◆ TASK OBJECTIVE ◆
How many lines in the entries below contain the word "activation"? Answer with the number and nothing else.

Saved data entries
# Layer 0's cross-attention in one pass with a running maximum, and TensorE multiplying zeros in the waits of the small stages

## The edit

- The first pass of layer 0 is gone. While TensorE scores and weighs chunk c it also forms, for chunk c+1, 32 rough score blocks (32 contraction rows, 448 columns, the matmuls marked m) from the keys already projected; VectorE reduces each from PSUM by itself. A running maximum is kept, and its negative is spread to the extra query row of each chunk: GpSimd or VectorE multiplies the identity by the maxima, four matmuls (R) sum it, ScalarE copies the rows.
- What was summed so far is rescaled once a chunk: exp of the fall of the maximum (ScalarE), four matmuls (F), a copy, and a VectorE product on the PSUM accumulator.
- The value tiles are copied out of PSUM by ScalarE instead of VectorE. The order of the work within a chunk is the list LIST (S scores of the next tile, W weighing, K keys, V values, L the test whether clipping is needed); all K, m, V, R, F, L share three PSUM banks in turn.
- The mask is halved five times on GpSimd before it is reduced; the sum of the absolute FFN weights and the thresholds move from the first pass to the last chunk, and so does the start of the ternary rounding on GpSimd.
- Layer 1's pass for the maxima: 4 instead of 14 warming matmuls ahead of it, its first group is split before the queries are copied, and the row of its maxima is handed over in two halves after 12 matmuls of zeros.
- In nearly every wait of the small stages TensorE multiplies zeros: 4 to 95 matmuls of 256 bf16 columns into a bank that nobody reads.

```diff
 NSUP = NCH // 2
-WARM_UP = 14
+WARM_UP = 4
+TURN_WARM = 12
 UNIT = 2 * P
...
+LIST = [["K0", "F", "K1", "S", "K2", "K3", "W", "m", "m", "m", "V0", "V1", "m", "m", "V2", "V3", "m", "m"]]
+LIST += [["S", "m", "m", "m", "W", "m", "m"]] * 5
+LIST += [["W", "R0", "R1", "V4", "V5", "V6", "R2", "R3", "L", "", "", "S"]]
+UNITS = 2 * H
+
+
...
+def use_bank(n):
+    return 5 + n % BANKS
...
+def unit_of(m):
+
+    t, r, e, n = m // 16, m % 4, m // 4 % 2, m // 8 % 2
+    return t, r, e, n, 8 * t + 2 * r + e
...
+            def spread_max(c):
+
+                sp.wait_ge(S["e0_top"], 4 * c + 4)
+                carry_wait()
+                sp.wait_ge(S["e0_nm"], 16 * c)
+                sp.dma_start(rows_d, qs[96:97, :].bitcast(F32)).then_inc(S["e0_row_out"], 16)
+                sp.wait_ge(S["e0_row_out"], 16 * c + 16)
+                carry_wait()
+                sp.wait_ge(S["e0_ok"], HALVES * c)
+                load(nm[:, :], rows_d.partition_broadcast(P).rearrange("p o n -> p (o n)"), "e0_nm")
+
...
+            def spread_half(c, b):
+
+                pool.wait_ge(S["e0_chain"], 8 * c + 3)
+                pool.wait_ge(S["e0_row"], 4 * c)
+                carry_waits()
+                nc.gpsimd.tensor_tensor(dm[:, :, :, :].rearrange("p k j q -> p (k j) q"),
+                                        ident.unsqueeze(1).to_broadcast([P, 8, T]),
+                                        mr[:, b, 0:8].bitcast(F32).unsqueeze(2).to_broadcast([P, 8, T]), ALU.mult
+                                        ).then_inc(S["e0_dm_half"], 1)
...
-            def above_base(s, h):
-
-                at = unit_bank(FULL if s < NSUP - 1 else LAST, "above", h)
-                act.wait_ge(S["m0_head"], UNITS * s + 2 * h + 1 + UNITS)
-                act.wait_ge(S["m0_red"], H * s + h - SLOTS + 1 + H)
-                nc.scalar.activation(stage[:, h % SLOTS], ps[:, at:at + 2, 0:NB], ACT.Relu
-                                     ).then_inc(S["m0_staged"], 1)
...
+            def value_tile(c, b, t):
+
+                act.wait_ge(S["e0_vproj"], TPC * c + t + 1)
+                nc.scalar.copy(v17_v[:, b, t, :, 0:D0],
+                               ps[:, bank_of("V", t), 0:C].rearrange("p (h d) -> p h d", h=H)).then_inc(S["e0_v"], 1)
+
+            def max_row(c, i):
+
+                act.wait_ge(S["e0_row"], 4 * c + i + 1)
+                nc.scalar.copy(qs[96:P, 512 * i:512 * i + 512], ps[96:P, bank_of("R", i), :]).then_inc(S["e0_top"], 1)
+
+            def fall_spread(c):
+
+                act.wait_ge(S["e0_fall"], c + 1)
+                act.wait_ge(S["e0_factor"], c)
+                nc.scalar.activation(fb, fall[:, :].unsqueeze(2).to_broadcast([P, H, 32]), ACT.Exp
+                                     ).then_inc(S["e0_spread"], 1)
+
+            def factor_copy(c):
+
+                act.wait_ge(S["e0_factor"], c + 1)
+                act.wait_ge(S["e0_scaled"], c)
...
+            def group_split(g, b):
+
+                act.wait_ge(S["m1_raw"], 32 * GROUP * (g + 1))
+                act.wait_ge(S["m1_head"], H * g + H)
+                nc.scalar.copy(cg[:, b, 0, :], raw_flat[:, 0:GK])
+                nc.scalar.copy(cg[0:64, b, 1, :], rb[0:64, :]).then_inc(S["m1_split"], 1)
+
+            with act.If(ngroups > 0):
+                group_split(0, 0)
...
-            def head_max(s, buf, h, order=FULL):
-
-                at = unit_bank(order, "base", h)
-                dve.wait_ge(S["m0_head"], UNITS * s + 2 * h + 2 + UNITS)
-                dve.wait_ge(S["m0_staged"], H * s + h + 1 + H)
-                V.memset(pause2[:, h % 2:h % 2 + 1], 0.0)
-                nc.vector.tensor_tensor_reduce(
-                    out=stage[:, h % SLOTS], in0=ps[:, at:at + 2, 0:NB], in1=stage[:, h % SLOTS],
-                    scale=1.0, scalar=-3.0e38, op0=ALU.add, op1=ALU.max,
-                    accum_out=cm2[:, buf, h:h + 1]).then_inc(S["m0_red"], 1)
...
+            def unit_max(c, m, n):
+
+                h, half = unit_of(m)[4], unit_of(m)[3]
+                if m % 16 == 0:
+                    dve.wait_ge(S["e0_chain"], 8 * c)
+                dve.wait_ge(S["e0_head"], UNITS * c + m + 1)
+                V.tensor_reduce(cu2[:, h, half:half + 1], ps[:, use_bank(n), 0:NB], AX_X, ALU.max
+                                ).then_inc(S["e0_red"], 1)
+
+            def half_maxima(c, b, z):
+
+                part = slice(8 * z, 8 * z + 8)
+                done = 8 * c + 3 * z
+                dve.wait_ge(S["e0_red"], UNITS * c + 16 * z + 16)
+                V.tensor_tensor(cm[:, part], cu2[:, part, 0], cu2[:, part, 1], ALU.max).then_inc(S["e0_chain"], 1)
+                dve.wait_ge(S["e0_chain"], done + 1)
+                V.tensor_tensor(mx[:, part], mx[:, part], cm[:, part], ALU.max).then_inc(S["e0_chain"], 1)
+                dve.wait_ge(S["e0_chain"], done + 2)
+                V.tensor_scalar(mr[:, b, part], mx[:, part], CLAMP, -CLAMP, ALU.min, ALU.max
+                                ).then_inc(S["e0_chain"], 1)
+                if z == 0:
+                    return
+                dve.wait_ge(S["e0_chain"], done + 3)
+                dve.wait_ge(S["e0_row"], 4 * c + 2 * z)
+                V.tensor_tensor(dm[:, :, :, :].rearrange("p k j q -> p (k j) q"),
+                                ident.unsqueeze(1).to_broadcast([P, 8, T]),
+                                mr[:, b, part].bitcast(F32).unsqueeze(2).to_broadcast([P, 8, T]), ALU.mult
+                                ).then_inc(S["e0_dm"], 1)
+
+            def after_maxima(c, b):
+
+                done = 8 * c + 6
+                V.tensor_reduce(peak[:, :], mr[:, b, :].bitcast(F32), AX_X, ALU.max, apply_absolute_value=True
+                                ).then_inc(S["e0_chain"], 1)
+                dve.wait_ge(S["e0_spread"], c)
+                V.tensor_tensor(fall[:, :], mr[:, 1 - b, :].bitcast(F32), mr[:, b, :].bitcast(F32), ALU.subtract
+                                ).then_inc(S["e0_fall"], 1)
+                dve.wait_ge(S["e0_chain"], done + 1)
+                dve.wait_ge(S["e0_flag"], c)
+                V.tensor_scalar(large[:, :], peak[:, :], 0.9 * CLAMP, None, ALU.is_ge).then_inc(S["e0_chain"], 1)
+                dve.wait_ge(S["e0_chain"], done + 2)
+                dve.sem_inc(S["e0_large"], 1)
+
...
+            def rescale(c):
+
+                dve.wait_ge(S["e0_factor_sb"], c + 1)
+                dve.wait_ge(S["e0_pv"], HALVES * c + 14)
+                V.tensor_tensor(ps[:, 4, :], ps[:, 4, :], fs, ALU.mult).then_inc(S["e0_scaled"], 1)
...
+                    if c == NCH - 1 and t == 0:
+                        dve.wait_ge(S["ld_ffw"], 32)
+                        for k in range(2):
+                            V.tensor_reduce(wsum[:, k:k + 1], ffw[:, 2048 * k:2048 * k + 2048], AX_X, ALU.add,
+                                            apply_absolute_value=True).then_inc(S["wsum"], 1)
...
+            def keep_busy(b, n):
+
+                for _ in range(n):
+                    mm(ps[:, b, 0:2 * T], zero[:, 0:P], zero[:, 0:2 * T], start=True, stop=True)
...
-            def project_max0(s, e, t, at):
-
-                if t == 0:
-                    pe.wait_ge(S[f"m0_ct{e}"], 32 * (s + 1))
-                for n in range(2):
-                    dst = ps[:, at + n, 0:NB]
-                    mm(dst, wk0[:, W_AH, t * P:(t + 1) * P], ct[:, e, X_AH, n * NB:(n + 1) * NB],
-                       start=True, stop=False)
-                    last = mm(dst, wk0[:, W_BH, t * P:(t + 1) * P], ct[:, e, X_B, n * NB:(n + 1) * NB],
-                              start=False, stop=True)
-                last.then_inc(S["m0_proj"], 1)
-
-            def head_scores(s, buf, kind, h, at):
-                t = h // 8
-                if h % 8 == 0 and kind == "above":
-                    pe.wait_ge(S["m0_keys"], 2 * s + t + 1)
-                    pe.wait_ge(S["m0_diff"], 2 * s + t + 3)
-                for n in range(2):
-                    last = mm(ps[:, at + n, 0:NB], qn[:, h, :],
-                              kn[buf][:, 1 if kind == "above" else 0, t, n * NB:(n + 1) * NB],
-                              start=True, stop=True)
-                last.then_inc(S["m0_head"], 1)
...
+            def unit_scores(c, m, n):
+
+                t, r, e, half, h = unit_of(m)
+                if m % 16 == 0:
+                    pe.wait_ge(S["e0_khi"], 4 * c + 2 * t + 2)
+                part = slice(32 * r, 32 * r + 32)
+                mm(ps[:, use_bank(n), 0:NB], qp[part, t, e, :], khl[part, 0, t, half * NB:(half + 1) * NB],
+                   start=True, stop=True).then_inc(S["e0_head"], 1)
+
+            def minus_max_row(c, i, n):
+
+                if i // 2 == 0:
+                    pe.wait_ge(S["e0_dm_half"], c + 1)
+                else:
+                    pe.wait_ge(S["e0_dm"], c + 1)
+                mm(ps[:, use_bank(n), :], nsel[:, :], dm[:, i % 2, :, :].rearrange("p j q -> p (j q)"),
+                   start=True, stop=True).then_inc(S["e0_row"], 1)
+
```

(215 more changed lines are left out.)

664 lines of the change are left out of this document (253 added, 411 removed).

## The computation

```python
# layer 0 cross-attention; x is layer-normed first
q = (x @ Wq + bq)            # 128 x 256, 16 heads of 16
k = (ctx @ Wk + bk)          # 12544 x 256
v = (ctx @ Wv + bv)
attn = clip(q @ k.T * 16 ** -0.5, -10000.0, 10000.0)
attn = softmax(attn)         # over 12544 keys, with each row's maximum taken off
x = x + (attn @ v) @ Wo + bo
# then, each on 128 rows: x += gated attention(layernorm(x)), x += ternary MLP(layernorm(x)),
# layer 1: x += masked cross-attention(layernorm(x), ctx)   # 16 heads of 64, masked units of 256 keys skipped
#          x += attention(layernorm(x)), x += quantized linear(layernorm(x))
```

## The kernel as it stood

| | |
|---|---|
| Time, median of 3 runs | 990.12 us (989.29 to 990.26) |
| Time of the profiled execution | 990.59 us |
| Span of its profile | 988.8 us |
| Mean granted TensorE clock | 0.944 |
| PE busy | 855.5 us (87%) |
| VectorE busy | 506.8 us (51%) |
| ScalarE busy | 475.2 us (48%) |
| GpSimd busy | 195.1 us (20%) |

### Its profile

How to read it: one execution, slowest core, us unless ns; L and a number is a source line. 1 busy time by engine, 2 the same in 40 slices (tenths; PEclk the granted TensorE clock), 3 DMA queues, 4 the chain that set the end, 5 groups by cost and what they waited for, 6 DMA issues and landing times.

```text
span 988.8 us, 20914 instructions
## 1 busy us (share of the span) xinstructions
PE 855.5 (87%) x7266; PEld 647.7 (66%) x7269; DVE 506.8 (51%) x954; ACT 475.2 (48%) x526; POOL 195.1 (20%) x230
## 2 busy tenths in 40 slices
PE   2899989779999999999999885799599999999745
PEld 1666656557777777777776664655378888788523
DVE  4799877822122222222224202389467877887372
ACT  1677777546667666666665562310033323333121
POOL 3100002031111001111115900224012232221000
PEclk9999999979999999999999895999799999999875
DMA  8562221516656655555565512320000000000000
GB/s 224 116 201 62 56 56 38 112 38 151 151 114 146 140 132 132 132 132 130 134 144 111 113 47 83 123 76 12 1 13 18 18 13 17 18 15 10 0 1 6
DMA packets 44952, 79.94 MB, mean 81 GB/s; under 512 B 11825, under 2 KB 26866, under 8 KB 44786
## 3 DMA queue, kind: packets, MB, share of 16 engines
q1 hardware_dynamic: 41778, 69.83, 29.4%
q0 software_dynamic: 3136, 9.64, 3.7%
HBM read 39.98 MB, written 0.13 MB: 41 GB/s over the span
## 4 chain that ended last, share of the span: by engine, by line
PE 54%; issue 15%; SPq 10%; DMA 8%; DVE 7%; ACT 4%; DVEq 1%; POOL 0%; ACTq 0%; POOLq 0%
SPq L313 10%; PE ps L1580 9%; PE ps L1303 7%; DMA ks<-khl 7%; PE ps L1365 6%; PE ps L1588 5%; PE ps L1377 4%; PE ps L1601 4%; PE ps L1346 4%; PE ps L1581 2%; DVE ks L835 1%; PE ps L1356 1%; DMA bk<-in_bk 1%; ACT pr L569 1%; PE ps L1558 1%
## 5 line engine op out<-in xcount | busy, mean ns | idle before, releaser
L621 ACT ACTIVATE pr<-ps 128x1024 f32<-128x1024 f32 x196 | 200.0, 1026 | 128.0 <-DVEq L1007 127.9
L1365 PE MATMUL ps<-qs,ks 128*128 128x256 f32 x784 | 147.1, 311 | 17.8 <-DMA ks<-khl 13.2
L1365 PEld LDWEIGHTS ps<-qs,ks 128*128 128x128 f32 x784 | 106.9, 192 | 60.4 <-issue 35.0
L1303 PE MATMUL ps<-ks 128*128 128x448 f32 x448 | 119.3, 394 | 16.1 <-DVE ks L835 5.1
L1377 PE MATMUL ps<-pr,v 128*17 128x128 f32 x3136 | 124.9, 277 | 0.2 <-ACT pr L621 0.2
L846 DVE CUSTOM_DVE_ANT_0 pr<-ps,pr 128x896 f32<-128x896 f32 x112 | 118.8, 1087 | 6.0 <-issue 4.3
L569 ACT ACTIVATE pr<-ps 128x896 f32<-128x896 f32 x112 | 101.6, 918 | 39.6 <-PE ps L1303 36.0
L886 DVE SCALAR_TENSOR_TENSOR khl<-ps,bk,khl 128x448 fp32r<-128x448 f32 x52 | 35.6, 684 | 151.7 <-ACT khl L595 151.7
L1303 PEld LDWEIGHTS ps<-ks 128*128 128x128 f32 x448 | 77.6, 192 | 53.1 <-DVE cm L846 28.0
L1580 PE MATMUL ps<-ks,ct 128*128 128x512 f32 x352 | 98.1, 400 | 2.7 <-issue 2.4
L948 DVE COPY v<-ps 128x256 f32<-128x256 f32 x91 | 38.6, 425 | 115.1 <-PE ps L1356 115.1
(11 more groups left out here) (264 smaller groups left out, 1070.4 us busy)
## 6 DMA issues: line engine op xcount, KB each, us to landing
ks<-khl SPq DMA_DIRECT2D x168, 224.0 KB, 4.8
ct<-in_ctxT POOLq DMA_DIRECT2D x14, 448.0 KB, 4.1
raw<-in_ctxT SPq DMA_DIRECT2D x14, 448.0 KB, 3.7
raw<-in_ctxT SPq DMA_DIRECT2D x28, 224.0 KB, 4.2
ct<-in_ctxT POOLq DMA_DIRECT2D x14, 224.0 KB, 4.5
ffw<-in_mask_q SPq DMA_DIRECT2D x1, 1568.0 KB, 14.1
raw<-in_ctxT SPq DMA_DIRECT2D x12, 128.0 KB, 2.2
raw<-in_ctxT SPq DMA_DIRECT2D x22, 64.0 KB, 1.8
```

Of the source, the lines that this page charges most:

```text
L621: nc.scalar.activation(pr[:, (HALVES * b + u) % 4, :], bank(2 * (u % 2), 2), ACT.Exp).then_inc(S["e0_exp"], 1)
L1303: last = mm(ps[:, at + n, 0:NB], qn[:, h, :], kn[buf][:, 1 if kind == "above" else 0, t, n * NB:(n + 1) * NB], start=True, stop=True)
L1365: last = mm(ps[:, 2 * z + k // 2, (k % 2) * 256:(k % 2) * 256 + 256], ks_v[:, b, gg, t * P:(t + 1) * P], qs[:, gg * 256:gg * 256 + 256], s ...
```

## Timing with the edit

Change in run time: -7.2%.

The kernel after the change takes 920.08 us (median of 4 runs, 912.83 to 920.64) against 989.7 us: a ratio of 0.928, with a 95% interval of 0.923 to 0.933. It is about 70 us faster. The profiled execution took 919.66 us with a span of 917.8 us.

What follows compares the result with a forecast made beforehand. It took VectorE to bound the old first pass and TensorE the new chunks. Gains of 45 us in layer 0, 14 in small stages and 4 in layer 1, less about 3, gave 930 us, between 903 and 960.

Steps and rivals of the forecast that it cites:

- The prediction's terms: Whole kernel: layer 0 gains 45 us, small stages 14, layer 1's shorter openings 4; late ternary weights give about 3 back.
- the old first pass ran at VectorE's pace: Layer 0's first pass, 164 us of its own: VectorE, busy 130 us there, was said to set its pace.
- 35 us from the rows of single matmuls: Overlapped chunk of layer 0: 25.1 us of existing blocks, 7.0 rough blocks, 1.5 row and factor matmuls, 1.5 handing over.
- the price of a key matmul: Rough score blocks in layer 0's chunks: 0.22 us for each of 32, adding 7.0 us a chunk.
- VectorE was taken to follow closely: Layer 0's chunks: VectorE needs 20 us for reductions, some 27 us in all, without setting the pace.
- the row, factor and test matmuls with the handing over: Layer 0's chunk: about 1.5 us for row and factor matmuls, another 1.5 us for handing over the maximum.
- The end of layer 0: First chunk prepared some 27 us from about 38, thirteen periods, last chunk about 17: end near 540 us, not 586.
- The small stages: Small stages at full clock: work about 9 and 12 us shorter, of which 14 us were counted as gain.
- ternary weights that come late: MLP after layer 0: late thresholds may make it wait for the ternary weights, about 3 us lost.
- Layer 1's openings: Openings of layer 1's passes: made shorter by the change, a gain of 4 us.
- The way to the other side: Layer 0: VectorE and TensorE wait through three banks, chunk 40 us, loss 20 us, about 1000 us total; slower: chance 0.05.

◆ REPLY TO THE EXERCISE ◆
3